NOTA : Option to Reject All in Ballot Paper

Eurasia News


By Yasmeen Ali

Election Commission of Pakistan announced that an empty box will be now on the ballot paper-stating: ‘None of the above’ thereby rejecting all contesting candidates in a constituency. The news has taken political and media circles by storm. Most within these circles have opposed it, whereas the common educated man has hailed the decision. The Headmistress of a leading school wrote to me thus, “Brilliant idea.. gives the voter greater autonomy..much needed autonomy actually.”

Advantages and disadvantages of this must be carefully evaluated before lauding or rejecting the idea. Those who oppose have declared it as a step against democracy. Is it? If the voter is allowed the chance of rejecting all-it offers him a broader base than to choose between the Devil and the Black Sea. In a number of cases, one hears people refraining from voting particularly in the urban areas because they do not want to vote for the same electable who have bought in change for the better. Urban areas are marked by low resident interaction, an absence of the ‘baithak’ (general commuting place for residents) culture. This is not only true of upscale areas but also lower-middle income neighborhoods.
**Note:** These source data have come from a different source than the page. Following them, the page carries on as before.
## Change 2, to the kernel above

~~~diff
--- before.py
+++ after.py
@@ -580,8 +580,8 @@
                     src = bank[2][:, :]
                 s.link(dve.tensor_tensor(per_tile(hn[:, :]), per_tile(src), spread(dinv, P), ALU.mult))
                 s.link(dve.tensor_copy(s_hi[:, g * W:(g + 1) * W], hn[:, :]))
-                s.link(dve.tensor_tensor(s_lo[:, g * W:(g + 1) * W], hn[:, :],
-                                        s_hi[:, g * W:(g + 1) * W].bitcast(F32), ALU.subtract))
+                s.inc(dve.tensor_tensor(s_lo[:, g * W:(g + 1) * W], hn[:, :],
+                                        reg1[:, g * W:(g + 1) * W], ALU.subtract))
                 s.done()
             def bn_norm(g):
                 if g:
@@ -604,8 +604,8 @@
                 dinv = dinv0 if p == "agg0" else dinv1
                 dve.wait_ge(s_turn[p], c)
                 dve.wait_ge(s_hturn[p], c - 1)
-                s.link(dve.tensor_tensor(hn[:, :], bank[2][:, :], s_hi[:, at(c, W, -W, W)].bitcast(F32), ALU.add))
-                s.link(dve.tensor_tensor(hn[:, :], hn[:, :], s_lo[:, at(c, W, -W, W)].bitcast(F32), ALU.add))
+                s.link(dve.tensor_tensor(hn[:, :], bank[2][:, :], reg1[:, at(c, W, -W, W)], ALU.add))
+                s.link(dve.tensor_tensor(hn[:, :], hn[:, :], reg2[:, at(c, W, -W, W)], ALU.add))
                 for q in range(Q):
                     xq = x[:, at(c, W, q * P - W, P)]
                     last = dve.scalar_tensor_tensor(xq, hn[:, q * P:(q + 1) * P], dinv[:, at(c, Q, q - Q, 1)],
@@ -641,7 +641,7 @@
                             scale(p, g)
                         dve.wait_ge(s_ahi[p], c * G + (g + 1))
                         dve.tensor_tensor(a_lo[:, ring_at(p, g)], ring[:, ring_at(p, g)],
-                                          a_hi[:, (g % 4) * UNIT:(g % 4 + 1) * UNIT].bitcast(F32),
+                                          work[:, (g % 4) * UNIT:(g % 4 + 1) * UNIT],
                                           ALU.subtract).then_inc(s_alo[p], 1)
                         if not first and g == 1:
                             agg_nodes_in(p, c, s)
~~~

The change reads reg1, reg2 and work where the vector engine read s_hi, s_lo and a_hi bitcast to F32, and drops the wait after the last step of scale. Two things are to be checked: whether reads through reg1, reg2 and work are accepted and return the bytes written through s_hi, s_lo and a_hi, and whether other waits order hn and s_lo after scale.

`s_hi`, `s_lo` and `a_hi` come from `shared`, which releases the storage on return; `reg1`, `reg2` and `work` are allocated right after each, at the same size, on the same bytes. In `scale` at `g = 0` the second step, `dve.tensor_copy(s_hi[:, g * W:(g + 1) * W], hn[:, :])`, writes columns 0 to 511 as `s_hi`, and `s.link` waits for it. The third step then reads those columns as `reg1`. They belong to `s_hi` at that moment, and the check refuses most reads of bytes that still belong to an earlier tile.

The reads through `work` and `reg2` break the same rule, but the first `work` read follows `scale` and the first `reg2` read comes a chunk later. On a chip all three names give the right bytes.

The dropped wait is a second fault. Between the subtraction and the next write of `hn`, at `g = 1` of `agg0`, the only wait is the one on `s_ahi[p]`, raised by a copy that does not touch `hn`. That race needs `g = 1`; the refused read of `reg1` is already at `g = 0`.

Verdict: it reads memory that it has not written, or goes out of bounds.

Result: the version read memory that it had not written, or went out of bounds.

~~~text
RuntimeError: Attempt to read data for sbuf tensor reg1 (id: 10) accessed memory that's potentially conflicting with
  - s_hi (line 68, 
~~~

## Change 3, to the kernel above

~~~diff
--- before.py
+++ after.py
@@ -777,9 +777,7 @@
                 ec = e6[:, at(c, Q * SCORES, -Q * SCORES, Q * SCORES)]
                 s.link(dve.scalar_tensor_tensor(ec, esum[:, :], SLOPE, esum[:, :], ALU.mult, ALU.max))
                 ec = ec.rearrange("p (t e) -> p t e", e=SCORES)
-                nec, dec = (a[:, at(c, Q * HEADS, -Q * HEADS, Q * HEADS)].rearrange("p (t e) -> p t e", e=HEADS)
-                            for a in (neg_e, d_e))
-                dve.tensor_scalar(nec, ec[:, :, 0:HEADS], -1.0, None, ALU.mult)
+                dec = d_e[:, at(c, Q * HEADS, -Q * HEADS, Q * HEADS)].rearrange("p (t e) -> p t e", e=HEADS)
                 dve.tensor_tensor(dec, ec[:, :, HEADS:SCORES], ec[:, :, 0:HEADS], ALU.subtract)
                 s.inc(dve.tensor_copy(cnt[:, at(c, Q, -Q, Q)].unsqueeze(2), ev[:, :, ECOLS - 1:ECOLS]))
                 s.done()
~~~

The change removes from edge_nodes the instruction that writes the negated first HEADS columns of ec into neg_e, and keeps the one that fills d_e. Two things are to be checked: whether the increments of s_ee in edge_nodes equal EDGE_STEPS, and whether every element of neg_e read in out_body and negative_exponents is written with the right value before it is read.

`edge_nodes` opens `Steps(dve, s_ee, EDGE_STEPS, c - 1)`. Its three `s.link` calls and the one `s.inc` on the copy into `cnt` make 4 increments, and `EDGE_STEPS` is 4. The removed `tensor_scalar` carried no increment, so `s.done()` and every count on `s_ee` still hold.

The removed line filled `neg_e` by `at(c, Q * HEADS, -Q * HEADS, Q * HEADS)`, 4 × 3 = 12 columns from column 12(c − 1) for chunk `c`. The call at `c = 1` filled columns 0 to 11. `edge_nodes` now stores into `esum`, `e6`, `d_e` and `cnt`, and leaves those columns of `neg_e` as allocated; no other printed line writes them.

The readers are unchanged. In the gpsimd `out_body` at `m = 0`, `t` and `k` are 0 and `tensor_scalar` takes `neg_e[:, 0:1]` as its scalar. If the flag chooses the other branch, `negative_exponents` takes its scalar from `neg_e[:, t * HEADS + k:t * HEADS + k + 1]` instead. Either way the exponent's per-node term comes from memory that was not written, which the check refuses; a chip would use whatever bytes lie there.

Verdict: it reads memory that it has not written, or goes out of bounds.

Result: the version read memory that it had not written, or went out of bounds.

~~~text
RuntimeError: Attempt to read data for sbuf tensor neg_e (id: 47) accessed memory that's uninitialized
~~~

However, biradari(clan)system holds sway still in voter decision, particularly in the rural area. They also fill the gap that is left by ideological absence of political parties. In this scenario the right of voters to reject any and every candidate offers an interesting option. An interesting question poses itself with the option. Let us assume 32% of total voters turn out for voting in a given constituency and more than 50% vote for ‘None of the above.’ This leaves 15% of votes behind to be then distributed between 4 or so candidates. Let us again assume that the candidate with the most votes manages to garner 7% votes- others bagging less. The question that comes to mind is: is the candidate with 7% of total votes cast in his favor legally and morally the winner of the contest?

What should the ECP do in this case?

If NOTA merely mean to state the number of people not willing to vote any contesting candidate in power on the ballot paper, they might as well not turn up to cast the votes. What weightage do the votes cast for NOTA signify if at all?

Logical follow-up to this scenario should be to call for a by-election with fresh candidates in the above given scenario. This will make contestants more answerable to the people they represent. This will make them more answerable in terms of broken promises to people they represent. It will also make them more answerable to the people in cases where rampant corruption committed, if any. In the final analysis let the people decide whom to vote for. That is the essence of democracy. This should also mean they cannot be appointed as advisors and chairpersons of organizations.

According to the July 14, 2008 edition of the “Times of India,” the caretaker Bangladeshi regime five years ago had also proposed that an election to a constituency should be cancelled if “no votes” somehow amounted to 50 per cent or more of the total votes cast—consequently leading to a by-election(The News 26th Feb 2013).

This decision by ECP has come at a time when according to a survey of the British Council titled Next Generation Goes to The Ballot Box, showed that only one in five young adults expect their economic situation to improve over the next year.An overwhelming 96 percent of those surveyed said the country was heading in the wrong direction and almost a third said they would prefer military rule to democracy.Just 29 percent chose democracy as the best system for Pakistan, with 40 percent favoring sharia, saying it was the best for giving rights and freedom and promoting tolerance. We must nurture democracy with fresh water not just be lip service and implement it in its truest spirit.

Pakistan is not the first country to introduce NOTA. Various countries and territories like Bangladesh, the American state of Nevada, Greece and Columbia etc have incorporated the ‘No Vote” or “None of the above” option on their ballot papers.Canada and Spain etc do not specifically have this provision on their ballot papers, but they do allow their citizens the right to decline to vote or to leave the ballot papers blank in dissent.Former Soviet Union had this provision in 1991 and after its break-up; Russia had kept on giving this privilege to its voters till 2006.

Why so much hue and cries on a step that is in the very spirit of democracy and all that is democratic?